Table 3 Number of 7-10 Year-Old Students of 1996 to 2000 Birth Cohorts in Educational Statistics person

Birth Cohort 1996 1997 1998 1999 2000 Age 7 17022225 16482027 16123203 15781091 16197876 8 17417748 16813490 16595346 15985110 16339099 9 17637784 17174732 16812126 16123822 16372235 10 17907822 17367095 16921433 16136898 16360598

What is more, the registration information of adults in House Registration System was quite accurate, while the information of children under 18 was not so complete. Because some people would not register until they need the registration certification, for example, age 6 for the education and age 18 for the ID card. The numbers of persons of each birth cohort at different registration time points were shown in Figure 1. The numbers of young age groups increased sharply during 2007-2012, which demonstrated an underreporting problem in these age groups.
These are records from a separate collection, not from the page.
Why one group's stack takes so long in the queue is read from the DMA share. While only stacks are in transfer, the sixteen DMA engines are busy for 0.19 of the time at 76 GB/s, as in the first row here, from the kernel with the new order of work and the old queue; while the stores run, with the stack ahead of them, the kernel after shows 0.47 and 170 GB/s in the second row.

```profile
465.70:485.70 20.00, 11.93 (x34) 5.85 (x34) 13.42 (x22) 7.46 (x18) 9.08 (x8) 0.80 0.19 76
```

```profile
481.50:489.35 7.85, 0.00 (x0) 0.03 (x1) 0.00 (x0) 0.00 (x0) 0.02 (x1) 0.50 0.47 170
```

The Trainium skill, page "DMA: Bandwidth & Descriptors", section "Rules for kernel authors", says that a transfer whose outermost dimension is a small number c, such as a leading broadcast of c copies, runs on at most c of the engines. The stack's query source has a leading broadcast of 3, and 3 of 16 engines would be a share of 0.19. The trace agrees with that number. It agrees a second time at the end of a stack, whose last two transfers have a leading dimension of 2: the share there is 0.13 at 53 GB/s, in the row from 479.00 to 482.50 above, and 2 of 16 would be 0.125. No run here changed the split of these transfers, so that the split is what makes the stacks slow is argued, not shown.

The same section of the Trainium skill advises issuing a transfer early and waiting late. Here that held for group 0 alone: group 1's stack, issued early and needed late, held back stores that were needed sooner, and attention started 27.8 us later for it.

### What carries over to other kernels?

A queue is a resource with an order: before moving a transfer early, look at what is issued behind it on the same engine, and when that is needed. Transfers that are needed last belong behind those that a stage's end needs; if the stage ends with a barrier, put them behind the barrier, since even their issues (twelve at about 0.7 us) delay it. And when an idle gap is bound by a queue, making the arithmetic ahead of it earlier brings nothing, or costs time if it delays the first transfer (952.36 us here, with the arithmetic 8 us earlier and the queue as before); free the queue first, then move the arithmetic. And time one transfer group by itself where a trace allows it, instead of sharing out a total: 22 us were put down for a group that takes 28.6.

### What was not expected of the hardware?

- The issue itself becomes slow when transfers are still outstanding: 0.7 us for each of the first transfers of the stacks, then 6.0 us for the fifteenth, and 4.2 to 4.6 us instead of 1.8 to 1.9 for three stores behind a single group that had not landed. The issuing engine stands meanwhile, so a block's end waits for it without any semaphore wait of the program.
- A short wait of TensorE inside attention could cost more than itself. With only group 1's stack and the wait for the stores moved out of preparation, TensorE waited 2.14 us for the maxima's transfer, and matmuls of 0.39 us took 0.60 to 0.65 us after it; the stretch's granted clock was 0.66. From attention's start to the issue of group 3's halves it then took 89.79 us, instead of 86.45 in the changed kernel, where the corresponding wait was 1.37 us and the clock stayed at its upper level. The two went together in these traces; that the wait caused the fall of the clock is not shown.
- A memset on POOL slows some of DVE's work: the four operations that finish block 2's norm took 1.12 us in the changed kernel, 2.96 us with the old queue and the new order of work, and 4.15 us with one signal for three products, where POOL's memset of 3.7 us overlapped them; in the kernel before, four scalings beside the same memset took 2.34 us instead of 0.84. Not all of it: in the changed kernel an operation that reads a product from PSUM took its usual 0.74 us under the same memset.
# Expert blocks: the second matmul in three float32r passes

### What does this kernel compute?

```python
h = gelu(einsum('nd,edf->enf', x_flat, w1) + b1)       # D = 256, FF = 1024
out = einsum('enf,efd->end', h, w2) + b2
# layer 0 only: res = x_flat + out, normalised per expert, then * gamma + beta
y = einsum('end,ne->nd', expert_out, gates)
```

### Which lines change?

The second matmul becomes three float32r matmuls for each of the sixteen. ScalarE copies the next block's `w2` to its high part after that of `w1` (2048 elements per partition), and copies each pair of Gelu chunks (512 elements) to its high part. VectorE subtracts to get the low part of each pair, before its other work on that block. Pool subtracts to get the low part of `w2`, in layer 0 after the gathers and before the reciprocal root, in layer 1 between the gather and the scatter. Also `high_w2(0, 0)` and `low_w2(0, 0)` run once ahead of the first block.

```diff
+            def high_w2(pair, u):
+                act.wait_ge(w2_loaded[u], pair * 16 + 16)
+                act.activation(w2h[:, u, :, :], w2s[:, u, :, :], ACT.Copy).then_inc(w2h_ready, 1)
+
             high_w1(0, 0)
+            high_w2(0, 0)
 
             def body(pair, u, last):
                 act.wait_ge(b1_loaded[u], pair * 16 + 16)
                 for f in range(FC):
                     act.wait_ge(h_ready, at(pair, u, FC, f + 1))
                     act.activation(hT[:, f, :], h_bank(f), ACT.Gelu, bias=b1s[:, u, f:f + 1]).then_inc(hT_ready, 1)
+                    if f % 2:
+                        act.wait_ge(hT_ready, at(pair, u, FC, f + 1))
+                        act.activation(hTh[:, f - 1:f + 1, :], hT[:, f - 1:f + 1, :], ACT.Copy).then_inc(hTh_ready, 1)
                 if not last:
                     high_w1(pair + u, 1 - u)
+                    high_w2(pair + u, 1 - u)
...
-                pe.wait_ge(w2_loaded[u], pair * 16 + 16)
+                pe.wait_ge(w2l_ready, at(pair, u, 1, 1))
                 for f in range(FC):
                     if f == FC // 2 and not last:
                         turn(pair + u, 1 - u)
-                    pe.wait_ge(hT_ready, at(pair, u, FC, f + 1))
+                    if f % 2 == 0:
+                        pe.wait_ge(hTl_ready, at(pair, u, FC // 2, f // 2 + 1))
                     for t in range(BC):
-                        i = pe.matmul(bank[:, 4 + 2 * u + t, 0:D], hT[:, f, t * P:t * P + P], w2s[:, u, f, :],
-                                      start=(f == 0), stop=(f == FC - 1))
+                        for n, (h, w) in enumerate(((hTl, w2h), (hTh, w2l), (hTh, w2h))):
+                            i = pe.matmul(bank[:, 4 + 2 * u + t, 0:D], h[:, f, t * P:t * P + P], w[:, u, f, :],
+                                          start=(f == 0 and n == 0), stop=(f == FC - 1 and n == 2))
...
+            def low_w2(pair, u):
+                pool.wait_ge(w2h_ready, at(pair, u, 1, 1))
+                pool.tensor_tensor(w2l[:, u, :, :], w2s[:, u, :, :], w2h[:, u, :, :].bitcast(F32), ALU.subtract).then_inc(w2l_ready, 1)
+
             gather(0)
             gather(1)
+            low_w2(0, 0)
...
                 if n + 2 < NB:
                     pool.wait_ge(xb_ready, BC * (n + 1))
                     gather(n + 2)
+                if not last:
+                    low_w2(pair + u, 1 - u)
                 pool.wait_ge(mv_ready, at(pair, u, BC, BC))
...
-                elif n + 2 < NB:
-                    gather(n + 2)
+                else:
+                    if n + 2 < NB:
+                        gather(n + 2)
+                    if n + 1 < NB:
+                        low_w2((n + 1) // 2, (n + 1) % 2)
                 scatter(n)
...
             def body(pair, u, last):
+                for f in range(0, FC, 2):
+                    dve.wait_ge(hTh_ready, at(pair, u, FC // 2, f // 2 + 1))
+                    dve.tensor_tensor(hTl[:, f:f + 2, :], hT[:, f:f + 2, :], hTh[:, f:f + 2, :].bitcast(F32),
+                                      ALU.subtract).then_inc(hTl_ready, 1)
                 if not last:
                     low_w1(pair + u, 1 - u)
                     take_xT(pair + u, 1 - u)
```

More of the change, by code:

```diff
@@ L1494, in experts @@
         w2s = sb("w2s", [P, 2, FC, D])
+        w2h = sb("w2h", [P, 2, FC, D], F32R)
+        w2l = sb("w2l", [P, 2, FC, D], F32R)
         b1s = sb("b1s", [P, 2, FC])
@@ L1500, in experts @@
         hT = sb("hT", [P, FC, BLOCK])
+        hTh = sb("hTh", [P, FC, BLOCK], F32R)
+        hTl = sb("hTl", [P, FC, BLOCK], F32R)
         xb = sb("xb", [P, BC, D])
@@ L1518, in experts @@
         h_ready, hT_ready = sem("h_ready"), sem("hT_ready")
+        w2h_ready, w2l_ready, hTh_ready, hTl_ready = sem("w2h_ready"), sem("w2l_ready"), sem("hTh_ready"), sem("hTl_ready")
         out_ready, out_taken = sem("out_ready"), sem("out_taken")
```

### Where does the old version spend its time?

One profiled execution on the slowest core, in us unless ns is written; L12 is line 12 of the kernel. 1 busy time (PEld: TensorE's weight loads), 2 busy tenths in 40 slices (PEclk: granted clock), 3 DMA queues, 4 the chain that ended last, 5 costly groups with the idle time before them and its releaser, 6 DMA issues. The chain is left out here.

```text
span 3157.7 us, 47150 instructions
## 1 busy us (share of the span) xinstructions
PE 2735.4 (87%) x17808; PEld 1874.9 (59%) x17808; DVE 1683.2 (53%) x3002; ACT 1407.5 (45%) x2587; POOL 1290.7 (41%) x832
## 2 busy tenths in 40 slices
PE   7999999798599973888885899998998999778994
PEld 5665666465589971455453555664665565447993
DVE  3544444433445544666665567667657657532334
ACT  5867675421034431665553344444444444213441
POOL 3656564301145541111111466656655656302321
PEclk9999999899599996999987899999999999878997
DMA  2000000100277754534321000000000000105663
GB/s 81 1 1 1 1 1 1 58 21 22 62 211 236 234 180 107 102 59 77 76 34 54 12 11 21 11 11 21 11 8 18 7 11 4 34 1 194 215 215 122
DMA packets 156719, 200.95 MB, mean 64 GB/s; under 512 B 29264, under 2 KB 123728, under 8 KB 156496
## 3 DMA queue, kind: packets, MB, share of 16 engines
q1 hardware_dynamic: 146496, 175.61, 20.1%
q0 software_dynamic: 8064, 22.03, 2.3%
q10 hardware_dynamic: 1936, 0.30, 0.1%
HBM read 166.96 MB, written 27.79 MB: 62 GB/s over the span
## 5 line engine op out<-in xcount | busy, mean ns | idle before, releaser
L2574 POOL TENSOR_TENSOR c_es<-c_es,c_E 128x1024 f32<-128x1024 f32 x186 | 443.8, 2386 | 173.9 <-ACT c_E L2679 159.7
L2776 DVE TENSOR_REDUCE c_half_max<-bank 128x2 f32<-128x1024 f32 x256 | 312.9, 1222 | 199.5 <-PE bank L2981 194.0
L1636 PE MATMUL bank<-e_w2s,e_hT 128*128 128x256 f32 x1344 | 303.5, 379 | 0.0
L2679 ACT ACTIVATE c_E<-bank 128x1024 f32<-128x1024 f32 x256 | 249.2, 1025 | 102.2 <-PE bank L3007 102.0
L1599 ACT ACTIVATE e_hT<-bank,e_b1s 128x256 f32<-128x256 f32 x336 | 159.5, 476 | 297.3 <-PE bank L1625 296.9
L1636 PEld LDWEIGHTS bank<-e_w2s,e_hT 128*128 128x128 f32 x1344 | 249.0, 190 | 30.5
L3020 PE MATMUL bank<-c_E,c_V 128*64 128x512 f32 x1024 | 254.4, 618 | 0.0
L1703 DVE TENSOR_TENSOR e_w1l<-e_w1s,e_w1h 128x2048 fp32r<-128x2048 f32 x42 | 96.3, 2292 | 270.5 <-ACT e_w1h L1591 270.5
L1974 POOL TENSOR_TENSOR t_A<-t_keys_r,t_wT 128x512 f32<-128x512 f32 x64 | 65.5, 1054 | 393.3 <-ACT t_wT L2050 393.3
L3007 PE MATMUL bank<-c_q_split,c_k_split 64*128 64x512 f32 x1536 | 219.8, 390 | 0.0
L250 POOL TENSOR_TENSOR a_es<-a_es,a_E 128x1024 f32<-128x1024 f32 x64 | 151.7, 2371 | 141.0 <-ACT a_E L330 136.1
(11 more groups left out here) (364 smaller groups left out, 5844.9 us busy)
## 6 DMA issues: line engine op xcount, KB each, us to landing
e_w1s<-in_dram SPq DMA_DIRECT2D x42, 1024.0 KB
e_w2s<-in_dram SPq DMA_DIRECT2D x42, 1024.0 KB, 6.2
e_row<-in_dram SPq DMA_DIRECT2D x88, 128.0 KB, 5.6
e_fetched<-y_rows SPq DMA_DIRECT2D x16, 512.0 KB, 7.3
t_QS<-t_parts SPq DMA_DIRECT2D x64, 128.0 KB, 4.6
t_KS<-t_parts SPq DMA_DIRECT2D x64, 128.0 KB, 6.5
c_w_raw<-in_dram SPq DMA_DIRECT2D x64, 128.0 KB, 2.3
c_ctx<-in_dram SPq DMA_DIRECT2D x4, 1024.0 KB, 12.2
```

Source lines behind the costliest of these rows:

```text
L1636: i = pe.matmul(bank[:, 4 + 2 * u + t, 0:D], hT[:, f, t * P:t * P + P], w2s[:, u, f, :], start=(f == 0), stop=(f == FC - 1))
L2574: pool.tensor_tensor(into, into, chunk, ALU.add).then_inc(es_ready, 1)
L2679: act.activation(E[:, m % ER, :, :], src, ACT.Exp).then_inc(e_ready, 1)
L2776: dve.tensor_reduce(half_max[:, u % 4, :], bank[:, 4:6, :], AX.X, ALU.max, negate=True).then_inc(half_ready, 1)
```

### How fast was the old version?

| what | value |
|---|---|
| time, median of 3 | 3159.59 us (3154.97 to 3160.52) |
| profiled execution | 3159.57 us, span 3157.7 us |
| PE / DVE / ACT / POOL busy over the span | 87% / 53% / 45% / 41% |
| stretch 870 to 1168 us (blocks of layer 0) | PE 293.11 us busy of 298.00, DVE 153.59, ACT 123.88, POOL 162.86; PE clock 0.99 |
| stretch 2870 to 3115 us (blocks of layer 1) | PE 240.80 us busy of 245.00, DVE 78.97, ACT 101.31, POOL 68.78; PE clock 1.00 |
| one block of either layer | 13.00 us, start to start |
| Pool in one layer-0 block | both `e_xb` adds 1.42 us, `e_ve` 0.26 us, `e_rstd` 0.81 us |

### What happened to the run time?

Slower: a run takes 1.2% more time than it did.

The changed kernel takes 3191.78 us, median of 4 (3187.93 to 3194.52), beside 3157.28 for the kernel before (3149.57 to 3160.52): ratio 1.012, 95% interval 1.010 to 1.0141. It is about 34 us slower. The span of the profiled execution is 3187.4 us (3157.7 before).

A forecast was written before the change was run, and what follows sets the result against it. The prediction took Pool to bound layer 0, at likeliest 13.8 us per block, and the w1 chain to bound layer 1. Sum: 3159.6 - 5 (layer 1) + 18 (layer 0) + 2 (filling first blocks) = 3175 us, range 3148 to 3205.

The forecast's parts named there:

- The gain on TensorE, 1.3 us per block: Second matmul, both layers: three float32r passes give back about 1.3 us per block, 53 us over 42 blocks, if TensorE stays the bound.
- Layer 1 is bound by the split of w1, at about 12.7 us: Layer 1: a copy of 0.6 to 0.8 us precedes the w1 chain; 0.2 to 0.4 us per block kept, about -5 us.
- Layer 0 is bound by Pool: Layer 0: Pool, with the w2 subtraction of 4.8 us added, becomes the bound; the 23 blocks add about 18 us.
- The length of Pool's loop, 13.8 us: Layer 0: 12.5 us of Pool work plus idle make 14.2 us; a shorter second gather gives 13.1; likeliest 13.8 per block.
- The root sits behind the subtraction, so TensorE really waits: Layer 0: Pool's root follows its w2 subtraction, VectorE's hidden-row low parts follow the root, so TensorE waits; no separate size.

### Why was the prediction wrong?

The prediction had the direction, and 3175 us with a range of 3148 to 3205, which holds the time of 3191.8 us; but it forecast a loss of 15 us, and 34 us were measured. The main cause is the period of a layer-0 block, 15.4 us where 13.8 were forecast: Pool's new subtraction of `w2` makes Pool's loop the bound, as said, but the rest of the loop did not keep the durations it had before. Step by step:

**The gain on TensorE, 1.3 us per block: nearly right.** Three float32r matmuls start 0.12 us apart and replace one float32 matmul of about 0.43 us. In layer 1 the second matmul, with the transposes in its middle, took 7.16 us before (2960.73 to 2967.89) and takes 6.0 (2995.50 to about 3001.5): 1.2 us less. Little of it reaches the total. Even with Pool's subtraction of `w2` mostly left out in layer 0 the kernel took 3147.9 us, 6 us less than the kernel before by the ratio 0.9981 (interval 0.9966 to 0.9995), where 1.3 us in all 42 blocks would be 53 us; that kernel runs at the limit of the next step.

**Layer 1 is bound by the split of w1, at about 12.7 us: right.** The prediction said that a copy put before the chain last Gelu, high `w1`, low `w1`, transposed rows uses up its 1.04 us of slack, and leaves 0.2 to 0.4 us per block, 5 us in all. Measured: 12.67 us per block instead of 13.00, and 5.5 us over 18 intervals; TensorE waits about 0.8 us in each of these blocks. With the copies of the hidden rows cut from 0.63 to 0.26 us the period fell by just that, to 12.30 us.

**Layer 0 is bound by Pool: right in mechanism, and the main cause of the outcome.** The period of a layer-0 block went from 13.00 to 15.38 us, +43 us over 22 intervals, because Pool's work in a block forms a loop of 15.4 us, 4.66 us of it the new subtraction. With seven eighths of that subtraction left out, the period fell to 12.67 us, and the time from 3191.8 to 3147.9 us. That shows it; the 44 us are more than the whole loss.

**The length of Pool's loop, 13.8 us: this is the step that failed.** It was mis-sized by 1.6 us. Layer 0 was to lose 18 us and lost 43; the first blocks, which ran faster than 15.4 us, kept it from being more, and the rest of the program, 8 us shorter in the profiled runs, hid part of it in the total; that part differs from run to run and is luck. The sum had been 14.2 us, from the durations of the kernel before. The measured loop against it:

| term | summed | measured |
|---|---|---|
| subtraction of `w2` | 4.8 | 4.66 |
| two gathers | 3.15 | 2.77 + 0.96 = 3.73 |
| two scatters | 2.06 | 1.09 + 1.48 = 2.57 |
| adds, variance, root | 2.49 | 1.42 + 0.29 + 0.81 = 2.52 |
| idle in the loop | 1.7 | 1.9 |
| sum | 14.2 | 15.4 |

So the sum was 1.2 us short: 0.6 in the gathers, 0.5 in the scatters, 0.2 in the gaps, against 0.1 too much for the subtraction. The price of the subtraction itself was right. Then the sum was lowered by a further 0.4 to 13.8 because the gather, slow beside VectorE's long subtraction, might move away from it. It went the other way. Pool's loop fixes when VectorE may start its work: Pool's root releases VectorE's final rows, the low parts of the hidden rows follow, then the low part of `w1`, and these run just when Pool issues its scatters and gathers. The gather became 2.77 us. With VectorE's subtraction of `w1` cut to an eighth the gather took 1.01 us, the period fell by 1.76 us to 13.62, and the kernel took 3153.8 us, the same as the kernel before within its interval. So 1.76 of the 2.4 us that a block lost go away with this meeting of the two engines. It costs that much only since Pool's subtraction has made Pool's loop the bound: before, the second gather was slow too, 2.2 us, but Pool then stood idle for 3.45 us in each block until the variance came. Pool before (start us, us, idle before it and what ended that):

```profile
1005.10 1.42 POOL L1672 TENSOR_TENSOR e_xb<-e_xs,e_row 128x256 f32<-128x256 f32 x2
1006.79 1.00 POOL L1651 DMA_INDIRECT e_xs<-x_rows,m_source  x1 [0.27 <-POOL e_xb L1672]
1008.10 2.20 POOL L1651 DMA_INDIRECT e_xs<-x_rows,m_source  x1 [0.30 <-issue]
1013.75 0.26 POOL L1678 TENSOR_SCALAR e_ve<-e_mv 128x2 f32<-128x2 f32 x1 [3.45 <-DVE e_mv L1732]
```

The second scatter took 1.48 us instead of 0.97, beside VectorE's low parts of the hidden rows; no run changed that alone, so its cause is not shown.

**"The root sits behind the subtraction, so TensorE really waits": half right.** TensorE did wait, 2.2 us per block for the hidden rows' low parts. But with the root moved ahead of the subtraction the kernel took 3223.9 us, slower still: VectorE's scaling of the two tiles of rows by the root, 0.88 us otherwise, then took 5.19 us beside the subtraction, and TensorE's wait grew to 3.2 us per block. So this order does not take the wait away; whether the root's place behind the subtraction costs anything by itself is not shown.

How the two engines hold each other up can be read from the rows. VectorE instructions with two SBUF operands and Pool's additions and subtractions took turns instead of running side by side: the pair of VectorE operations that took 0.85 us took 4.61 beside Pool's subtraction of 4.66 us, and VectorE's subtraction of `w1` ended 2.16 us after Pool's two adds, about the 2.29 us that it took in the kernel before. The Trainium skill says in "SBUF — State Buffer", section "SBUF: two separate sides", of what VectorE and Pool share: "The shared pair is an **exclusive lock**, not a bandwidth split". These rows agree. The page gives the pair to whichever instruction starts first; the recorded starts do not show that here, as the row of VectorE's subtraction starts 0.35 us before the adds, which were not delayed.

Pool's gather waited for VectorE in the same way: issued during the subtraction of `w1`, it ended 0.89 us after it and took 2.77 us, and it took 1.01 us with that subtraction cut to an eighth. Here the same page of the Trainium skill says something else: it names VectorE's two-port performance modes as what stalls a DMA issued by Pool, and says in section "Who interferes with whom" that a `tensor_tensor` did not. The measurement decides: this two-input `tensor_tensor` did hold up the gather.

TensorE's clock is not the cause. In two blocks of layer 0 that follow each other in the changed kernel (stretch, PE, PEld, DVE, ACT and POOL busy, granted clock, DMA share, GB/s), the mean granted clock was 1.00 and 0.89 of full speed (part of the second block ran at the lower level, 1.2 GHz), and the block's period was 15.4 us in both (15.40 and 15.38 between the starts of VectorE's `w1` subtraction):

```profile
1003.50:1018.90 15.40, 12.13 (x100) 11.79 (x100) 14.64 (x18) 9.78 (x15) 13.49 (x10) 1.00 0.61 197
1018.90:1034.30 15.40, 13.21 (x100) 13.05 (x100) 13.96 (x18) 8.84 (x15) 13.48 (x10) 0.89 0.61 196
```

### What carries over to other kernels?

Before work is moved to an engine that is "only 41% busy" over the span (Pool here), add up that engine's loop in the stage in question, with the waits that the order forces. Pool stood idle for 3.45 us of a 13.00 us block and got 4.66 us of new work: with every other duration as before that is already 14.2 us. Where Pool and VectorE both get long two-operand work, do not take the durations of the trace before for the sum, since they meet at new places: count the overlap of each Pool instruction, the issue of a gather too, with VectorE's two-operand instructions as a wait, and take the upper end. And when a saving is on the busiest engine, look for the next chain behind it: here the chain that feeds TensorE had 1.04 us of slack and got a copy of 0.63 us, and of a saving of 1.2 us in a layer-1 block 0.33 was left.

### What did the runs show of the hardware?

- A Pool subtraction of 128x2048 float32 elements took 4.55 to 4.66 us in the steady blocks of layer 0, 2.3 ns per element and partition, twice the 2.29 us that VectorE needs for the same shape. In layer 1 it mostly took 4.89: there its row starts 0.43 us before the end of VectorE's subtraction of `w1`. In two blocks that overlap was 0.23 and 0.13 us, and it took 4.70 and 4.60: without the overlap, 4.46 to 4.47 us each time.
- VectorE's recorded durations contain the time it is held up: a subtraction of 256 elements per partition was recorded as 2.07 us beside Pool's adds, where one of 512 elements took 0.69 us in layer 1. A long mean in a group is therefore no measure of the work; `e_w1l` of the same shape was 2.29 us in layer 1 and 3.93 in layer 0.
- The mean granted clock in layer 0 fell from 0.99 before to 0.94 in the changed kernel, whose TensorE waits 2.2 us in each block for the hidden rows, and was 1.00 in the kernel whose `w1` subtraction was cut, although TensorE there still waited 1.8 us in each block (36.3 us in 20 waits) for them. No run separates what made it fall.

In contrast, the numbers of people aged 18 and above kept steady at different time points, indicating the consistency of data. Figure 1 Population of Birth Cohorts from House Registration Data in Different Years

The estimated TFR Amended by Educational Statistics and House Registration Data Firstly, the age and sex specific data of the low-age groups in census data and education statistical data were divided by the survive rates to calculate the numbers of births. Secondly, believing in the high quality of educational statistics, the numbers of births from 2000 to 2005 based on the education statistics data were used as numerators when calculated the TFRs. But the births of 2006-2009 can’t be calculated from the educational data because the youngest age group of educational statistical data was age-7 group in Educational Statistics 2012, which was born in 2005. Therefore, the tendency of census data and the fertility level of education statistical data were combined to calculate the estimated births of educational data from 2006-2009. In the third step, we fit a linear relationship between the births of census data from 1990 to 2005 and those of educational data with the OLS method(y=0.7792x+4822837,R2=0.9933). Then the regression equation and the births of census data from 2006 to 2009 were used to get the estimated births of educational data from 2006 to 2009. Fourth, the total number of births for each year was multiplied by the fertility distribution of women aged 15-49(based on the Census 2000 and 2010) to calculate the numbers of age-specific births. Finally, the numbers of women of different age groups in house registration data were used as the denominator when we compute the age-specific fertility rate to correct the over reporting of women of childbearing age in census data. The estimated TFRs after emendation are listed as below:

Table 4 The Estimated TFRs Amended by Educational Statistics: 2000-2009 Year 2000 2001 2002 2003 2004 2005 2006 2007 2008 2009 TFR 1.64 1.65 1.60 1.61 1.62 1.70 1.68 1.67 1.66 1.60

Conclusion and Discussion After the comparison between the census data and the data from other resources, which are independent of census system, we can draw a conclusion that there were underreporting problems in the low-age groups in the census data. Because of the underreporting of children and overreporting of women in Census 2010, the TFR would be substantially underestimated when we used the number of children as the numerator and the number of women as the denominator in the calculation, and the estimated TFRs after correction were around 1.60-1.70 in China since 2000, which were much higher than the results of Census 2000 and Census 2010. In the future, more and more resources of data, such as the new-born baby data and the vaccination records collected by the hospital system, should be used to evaluate and improve the quality of census data. But always keep it in mind that there is no best data and every data will has its merits and demerits.